Hacker News new | ask | show | jobs
by pierrefar 3463 days ago
(Former Googler worked on this topic and now help businesses with this kind of question)

The short answer is focus on what is best for your users and what they expect, but there are a couple of things you need to do for best indexing in some cases.

To answer your last question first, if your server can respond to a URL and browsers fetch it successfully, Googlebot and indexing will be fine. Want to use UTF-8 for fully localized URLs? Go for it. Want to stick to ASCII? Sure. What's best for your users is the answer.

Trends across languages is a very odd request. Take the string of characters "chat". In English it's used in many different ways, a verb, a noun, etc. Same string in French means cat. You really wouldn't want to look at the trends of this string by combining English and French.

Now your biggest question: a search engine tries to identify the language of the pages in its index, and also the language the searcher is using. To illustrate:

1. The "chat" example is perfect for this, but also any number of queries.

2. Take someone searching from Switzerland. Wouldn't it be better to show them pages in their preferred language, be it German, French, or Italian?

3. Take someone looking for a specific business. If that business has pages for its UK, Australia, and USA subsidiaries, it would be great to show searchers the right country page if they're searching from the UK, Australia, or USA, even if all are using English queries and these localized pages are also all in English. For that, you'll need hreflang annotations, which also works across languages in the same country (Switzerland) or across languages (global pages in English and Spanish).

2 comments

> Trends across languages is a very odd request

Again I think I am failing to convey my request properly.

Take a look at this : https://www.google.co.in/trends/topcharts [0]. This is the list of top keywords being searched in India. And they are all in english!

I would like to see a similar list for keywords that were actually typed out in hindi (or any other language I choose to target). In essence, keyword trends in hindi. This isn't so much about search volumes/keyword analysis/other-marketing-terms as it is about simply trying to get to know the target audience and their demands.

With the internet so dominated by english, most people who frequently use the internet have picked up enough english to get their jobs done. A lot of them search hindi terms in english and are decently satisfied with results (or else they ask their neighbors/relatives for help).
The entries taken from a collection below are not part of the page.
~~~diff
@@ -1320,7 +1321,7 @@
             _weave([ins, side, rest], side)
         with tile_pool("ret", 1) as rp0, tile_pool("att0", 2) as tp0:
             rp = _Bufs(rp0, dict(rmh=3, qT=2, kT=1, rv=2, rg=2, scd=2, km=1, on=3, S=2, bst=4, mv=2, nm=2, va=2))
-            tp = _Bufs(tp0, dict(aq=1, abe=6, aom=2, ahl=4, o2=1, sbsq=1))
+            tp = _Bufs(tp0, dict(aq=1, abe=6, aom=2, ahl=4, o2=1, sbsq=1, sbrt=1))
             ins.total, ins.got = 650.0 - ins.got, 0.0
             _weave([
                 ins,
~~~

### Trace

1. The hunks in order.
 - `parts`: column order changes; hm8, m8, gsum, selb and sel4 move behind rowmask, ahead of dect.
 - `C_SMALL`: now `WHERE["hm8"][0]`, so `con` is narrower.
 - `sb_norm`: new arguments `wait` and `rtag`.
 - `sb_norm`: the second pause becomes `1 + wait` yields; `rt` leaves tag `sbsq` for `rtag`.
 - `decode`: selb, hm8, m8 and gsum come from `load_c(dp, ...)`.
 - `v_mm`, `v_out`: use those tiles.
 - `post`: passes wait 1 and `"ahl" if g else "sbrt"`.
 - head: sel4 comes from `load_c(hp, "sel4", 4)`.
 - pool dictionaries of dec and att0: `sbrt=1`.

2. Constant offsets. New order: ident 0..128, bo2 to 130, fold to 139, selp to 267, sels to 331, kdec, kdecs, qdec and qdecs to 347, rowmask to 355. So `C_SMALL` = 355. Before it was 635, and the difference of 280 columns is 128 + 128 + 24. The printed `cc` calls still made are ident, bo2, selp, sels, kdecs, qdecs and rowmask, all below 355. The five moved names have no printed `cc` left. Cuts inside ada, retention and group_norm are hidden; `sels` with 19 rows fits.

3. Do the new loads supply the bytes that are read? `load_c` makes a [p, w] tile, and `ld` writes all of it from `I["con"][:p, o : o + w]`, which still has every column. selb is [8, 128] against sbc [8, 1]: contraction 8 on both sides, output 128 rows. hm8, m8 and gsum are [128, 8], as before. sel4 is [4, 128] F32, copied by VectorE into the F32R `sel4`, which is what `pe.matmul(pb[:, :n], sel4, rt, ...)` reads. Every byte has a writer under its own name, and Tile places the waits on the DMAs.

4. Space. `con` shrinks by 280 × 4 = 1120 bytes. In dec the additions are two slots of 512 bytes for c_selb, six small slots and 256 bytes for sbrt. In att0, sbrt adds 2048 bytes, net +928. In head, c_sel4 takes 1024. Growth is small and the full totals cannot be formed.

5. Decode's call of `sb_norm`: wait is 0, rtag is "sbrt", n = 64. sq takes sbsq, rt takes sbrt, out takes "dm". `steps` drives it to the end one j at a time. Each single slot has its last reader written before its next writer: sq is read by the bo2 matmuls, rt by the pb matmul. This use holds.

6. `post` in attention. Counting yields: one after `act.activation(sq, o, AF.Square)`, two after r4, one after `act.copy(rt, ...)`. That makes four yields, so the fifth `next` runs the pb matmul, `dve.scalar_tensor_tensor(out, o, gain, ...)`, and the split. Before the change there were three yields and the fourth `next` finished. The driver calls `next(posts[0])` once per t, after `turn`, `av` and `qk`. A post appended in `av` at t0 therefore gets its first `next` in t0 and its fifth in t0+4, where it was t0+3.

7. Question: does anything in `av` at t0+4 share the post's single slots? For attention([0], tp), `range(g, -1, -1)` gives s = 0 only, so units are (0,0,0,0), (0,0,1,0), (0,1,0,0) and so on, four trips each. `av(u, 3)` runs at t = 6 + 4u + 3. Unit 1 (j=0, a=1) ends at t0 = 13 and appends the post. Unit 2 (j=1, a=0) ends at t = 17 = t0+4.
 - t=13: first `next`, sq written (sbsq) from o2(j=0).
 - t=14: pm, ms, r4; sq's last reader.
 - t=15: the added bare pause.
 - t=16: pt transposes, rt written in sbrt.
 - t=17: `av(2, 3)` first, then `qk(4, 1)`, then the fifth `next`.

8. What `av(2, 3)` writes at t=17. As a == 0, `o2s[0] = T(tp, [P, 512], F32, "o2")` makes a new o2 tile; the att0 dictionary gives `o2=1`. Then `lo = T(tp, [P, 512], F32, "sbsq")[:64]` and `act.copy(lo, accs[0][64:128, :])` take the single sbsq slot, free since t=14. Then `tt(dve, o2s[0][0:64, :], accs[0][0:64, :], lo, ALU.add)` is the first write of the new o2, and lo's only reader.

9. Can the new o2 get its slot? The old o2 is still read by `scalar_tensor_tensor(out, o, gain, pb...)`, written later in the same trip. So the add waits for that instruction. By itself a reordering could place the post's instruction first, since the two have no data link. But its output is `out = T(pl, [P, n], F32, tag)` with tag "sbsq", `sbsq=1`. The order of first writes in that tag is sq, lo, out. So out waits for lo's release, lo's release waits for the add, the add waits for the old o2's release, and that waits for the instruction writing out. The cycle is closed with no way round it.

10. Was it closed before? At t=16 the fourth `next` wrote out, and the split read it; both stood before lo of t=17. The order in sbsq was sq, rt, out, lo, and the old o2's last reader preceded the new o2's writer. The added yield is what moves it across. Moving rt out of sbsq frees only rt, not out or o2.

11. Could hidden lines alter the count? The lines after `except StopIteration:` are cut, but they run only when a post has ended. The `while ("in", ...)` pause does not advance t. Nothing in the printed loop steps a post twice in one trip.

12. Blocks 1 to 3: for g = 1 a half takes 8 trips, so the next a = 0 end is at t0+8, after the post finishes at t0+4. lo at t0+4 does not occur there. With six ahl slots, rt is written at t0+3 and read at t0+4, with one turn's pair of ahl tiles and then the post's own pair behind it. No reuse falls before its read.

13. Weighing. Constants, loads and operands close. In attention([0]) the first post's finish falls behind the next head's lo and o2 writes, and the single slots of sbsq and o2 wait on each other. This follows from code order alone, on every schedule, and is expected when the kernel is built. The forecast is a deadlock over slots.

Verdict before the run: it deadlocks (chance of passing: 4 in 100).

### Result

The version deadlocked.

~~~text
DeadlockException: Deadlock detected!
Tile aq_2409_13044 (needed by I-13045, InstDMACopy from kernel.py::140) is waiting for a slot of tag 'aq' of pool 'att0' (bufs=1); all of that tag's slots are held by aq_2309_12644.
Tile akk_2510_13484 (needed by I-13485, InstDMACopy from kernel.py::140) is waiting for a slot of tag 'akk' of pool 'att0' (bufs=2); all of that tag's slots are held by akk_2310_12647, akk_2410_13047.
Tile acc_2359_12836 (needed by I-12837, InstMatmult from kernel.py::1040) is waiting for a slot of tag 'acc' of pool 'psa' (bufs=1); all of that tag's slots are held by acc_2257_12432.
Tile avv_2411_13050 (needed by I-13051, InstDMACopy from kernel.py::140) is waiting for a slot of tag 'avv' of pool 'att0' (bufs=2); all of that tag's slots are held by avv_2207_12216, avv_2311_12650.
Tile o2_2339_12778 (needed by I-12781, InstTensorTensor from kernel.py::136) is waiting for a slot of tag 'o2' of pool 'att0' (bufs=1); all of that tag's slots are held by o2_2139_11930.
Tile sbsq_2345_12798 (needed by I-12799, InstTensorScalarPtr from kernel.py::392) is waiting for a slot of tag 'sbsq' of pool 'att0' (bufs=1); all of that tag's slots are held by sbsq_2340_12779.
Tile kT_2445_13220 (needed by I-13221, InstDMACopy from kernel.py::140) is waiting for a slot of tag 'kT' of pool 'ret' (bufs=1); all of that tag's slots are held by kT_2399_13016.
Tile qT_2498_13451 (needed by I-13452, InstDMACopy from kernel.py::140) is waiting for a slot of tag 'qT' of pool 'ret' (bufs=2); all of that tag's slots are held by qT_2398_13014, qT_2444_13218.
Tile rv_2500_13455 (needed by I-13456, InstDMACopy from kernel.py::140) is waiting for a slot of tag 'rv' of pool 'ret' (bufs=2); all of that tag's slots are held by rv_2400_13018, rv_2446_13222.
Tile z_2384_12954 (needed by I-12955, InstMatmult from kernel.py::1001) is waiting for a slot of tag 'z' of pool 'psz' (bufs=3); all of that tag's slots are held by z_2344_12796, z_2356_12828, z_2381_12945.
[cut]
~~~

So then, who are the users still looking up terms using hindi and what are the things they are searching for? Content discovery, at least for hindi, is a big pain in the ass and most of the regional content is click-bait/spammy [barring maybe the regional newspaper websites].

So for anyone trying to address this pain, knowing the current demand will help them target this niche and provide it better service. It will

a) Encourage these users to keep using their native language and not switch to english. Thus, increasing demand for more native content.

b) Encourage others to join the internet and look things up in their native language. Even the ones who are currently using broken english might choose to switch to the language they are more comfortable with

c) Allow the publishers to grow along with the crowd and keep improving their services. Further expanding markets.

0 - Even though I am taking the example of India/hindi here, I believe the situation would be true for a lot of other country/language combinations. Please correct me if I am wrong here.

Append hl=hi query string parameter to the page to get it in Hindi (hi is the language code for Hindi). Example:

https://www.google.com/trends/home/all/IN?hl=hi

This page is simply translating the earlier page to hindi, am I right?

Is there anyway to get the (top/currently trending) search terms typed out in hindi?

Eg: See [0]. While Flipkart is an often searched term on google, फ्लीपकारट (same word in hindi), is hardly ever searched. Similary, search frequencies of नौकरी, naukri and job are also very different (all three mean job, first one pure hindi, second is phonetically same as the first and can be termed as hinglish).

Similary, the english terms currently trending in india will be very different from the ones that were looked up in Hindi. And AFAIK, there's no way to see popular keywords by adding a specific filter on the input language used.

0 - https://www.google.com/trends/explore?geo=IN&q=%E0%A4%AB%E0%...

Idk, India is a weird example because the country is largely bilingual
The Norwegian version of that page shows Norwegian queries, so it seems that Google has localized editions.

https://www.google.no/trends/topcharts

Nope, it is much worse than that. Google will almost never let you see the locale you choose, but what they think you need.

When I visit your link I get a Norwegian page showing me trends for Danish stuff "top Danske mænd", "Danske politikere".

Google is terrible in this regard. It is impossible to look for things outside the sphere Google assigns you.

You generally can't link to a google site and expect the viewer to see content similar to you.

Do it with a private session. No cookie. No bubble.
It helps, but I'm still in my ip bubble.
If I have an online store in multiple languages, how does the spider index the different languages? Users can change languages by toggling them in a dropdown in the UI.